PDA

View Full Version : eletrical issues



khyland
06-22-2015, 07:08 PM
hi, I have a 88 supra with the 351 ford in it. I can't figure out why it doesn't start good. I rebuilt my carb so fuel is not the problem. I came to the conclusion that its spark. so I put a new coil and distributer cap and new points and condenser. I tuned it all up and it ran fine. got to the lake and it ran like it was out of time, missing hitting on 6 cylinders until it finally died and I couldn't start it. When I was checking to see if my coil was good, I broke the points to see if I had spark and I couldn't get it to spark so I figured my coil was shot. so thats why i put a new coil on. but when I did, I still didnt have a spark, but my engine still ran.... how is that possible. So I am thinking that I'm not getting enough spark to start my motor because it always floods itself, even after its warm. If I'm not getting enough spark what are some of the reasons. Not a good ground??? getting very frustrated with the boat. when its warm you should just hit the starter and it should crack right off. I do know things about motors but not marine motors but to me it should be the same.

any help would be GREATLY appreciated.

chris young
06-23-2015, 10:03 AM
There are 2 things that sounds like they need to be done. The first is adjust the primary float in the carb so that you arent' flooding when warm. The reason for this flooding is that the floats are set too high and the primary boosters continue to drip fuel after the engine is shut down. This is easy to check, simply pull off the spark arrestor right after shut down and look down the primary barrels and see if fuel is coming out one or both primary boosters. If during your carb rebuild, you set the floats level with the bottom of the bowl per Holley instructions, and your motor is tilted (I'm assuming it is) then the floats are set too high.

Secondly, if your starter solenoid has secondary contacts on it, you can connect a wire directly from the start solenoid to the +ve post on your coil. This bypasses the ballast resistor only when the starter is engaged, and puts a full 12V to the coil.

If you do both of the boat should start every time, hot or cold.

khyland
06-24-2015, 11:22 PM
There are 2 things that sounds like they need to be done. The first is adjust the primary float in the carb so that you arent' flooding when warm. The reason for this flooding is that the floats are set too high and the primary boosters continue to drip fuel after the engine is shut down. This is easy to check, simply pull off the spark arrestor right after shut down and look down the primary barrels and see if fuel is coming out one or both primary boosters. If during your carb rebuild, you set the floats level with the bottom of the bowl per Holley instructions, and your motor is tilted (I'm assuming it is) then the floats are set too high.

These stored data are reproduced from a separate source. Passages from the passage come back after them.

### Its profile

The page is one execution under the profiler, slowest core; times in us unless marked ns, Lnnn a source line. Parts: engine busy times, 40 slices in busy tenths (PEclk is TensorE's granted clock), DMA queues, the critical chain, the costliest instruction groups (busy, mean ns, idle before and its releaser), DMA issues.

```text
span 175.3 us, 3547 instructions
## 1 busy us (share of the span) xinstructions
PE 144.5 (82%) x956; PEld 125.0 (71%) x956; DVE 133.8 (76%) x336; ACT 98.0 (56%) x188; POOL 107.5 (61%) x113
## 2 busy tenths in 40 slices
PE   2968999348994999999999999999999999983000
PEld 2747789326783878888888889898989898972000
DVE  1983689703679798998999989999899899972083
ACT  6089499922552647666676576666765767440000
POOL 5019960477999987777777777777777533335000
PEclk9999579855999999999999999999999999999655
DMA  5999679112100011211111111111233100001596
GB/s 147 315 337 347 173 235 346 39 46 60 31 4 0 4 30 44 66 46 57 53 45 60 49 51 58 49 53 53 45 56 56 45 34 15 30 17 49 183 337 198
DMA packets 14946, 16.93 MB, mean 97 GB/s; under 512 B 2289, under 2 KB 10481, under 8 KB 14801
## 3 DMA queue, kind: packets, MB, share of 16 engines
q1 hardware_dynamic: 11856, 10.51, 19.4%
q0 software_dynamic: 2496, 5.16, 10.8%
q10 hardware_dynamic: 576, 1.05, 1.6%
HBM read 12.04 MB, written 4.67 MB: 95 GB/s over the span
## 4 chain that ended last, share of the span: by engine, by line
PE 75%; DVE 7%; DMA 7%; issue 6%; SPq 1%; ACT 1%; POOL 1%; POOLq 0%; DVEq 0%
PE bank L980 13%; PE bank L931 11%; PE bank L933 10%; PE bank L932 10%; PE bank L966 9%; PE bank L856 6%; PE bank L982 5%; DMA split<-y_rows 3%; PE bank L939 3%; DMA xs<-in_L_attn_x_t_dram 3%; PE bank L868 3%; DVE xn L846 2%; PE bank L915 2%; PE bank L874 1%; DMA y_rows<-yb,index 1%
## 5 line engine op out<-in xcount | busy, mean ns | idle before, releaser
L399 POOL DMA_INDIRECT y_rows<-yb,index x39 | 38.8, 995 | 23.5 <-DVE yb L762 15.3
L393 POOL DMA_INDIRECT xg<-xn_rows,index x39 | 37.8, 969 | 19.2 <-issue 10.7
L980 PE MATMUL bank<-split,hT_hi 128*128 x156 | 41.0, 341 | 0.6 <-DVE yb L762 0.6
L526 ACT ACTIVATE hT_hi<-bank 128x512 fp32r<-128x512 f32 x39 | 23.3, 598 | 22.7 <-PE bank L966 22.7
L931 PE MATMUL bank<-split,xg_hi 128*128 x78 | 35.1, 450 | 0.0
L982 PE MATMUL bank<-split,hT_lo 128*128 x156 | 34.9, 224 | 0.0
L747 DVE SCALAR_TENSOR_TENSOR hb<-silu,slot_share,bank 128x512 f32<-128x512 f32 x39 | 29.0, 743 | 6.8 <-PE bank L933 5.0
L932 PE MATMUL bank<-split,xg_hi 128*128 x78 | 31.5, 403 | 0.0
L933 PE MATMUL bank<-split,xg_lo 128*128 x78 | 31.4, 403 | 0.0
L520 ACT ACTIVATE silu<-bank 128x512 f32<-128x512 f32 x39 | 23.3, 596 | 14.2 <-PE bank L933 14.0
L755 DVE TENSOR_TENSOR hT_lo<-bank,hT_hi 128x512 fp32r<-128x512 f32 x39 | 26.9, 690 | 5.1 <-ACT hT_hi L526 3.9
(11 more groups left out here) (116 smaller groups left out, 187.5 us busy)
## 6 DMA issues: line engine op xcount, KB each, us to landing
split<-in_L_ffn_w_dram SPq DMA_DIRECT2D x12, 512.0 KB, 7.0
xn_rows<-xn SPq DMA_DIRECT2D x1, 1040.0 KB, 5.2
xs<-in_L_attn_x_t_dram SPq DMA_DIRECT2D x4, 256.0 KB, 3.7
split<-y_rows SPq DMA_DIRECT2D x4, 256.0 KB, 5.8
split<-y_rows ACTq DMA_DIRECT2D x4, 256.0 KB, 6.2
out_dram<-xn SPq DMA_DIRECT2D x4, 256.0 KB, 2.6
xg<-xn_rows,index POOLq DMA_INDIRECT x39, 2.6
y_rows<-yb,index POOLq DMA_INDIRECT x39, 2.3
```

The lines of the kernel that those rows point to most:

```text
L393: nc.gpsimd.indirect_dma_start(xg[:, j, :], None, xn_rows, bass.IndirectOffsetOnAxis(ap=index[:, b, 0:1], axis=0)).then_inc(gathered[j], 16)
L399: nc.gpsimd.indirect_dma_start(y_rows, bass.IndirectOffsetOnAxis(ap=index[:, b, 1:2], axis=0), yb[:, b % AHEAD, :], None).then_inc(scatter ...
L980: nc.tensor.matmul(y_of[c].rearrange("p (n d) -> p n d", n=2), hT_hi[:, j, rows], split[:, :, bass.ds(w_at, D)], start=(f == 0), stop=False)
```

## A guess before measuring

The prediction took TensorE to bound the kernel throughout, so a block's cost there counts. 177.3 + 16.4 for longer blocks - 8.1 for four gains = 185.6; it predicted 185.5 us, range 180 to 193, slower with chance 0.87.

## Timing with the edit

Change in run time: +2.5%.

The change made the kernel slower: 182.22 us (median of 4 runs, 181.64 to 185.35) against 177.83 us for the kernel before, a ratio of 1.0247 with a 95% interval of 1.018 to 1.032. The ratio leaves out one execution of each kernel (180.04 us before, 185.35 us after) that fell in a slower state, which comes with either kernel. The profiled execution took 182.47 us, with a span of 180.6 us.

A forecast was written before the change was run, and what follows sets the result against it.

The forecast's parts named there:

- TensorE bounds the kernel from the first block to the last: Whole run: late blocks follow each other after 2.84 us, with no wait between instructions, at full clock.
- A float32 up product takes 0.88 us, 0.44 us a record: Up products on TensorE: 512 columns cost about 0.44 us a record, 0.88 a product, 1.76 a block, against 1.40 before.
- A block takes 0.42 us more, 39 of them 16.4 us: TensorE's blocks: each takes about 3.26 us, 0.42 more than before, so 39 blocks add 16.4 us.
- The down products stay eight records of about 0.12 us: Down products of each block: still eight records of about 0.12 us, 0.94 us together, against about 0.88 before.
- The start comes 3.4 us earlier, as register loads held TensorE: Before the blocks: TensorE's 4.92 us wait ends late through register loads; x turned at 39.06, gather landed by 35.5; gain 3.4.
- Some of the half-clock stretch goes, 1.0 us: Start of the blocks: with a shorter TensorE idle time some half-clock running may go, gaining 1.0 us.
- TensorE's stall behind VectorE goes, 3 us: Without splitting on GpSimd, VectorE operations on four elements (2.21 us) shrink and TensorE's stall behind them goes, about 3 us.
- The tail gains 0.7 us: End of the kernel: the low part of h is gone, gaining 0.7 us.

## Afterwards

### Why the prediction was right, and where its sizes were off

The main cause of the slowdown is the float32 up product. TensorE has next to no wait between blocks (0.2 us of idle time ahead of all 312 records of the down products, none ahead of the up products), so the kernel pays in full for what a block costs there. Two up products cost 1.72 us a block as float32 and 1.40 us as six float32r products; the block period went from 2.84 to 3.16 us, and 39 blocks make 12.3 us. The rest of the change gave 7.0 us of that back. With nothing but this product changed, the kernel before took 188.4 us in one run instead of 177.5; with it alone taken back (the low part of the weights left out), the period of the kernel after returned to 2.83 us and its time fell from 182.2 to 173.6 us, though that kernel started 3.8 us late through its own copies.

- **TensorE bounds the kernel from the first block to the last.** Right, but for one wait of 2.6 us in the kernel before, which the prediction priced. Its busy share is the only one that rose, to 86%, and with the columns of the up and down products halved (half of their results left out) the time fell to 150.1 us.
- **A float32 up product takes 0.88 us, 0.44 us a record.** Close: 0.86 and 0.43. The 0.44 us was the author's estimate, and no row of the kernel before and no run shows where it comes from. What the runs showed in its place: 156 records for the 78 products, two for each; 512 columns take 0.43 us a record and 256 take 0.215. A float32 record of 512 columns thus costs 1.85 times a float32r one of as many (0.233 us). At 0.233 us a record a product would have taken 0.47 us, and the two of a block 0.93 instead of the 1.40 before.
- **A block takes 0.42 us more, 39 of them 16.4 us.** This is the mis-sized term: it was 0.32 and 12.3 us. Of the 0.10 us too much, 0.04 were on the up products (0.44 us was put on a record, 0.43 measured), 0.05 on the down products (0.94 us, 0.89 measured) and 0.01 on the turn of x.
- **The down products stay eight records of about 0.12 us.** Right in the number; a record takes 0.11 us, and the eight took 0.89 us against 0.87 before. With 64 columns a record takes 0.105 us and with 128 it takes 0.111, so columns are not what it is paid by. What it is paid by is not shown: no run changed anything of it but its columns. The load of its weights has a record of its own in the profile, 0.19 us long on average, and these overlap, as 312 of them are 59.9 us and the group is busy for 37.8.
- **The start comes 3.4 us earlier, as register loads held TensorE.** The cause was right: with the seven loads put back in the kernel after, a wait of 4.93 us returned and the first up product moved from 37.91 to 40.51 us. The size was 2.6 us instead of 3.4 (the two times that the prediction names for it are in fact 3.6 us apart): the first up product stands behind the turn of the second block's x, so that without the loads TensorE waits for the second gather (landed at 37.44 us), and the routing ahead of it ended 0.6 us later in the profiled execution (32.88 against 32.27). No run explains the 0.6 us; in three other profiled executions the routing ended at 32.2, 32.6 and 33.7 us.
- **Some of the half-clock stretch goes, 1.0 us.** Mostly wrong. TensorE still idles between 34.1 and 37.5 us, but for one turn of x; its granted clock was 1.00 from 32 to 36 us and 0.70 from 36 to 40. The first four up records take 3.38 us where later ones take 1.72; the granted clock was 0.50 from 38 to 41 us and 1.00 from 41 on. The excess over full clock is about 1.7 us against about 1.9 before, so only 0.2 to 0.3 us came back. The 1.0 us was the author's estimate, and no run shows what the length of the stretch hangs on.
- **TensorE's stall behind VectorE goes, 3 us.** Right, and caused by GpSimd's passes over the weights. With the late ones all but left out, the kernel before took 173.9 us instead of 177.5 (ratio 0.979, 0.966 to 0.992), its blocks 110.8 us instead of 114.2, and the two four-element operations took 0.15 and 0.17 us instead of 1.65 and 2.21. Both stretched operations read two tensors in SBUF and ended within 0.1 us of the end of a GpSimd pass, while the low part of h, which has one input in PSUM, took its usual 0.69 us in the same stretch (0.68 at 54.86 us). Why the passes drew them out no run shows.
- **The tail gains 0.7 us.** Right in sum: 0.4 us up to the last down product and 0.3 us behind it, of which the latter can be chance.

Secondly, if your starter solenoid has secondary contacts on it, you can connect a wire directly from the start solenoid to the +ve post on your coil. This bypasses the ballast resistor only when the starter is engaged, and puts a full 12V to the coil.

If you do both of the boat should start every time, hot or cold.

Ok, I jumped the resistor and have good spark now. but my floats are still set to high, but my holley carb doesnt have an adjustment screw at the top of the bowl, it just has a brass plug where the set screw is supposed to be. so how can I adjust my float level without tearing the whole carb apart.

chris young
06-25-2015, 09:29 AM
Short answer, you can't.

If it makes you feel any better you don't have to pull it all apart. You just need to pull the primary bowl and bend the tang on the float. But yeah, on the marine Holley, there is no external float adjustment.

BTW if you're jumping the ballast resistor, don't leave it that way unless you're using the starter solenoid to do it, otherwise you could burn out your coil.

khyland
06-28-2015, 10:49 PM
I tested the coil to see how many volts it was putting out after i jumped the resistor and it was 12v to the coil and 6v out of the coil to the distributor. thats what I want right?? also I took the supra out this weekend. it was flooding out big time and wouldnt even run at an idol and would die, then i couldnt get it started because it would flood. I'm going to replace the carb with a new one, tired of messing with it. any idea on what a good carb would be to put in it? and I could bolt right in without a lot of re plumbing?

chris young
06-29-2015, 11:48 AM
Your carb is probably fine, and what I would hate to have happen, is for you to buy a new one and have the same issues, carbs are expensive. You can do what I did, and get yourself a 10 deg wedge spacer, (Holley sells a complete kit with the longer studs you'll need) I bought two 5 deg spacers and stacked them and it worked like a charm. The problem you run into with that is there's no place to plug the pcv hose on the new spacer so you have to drill a hole and put in some sort of fitting, I made mine out of brass. I wanted a level carb, so I was willing to go through the pains of the wedge spacer, but really, you just need to keep lowering the front float until it doesn't flood, it's a hassle, but it's completely doable.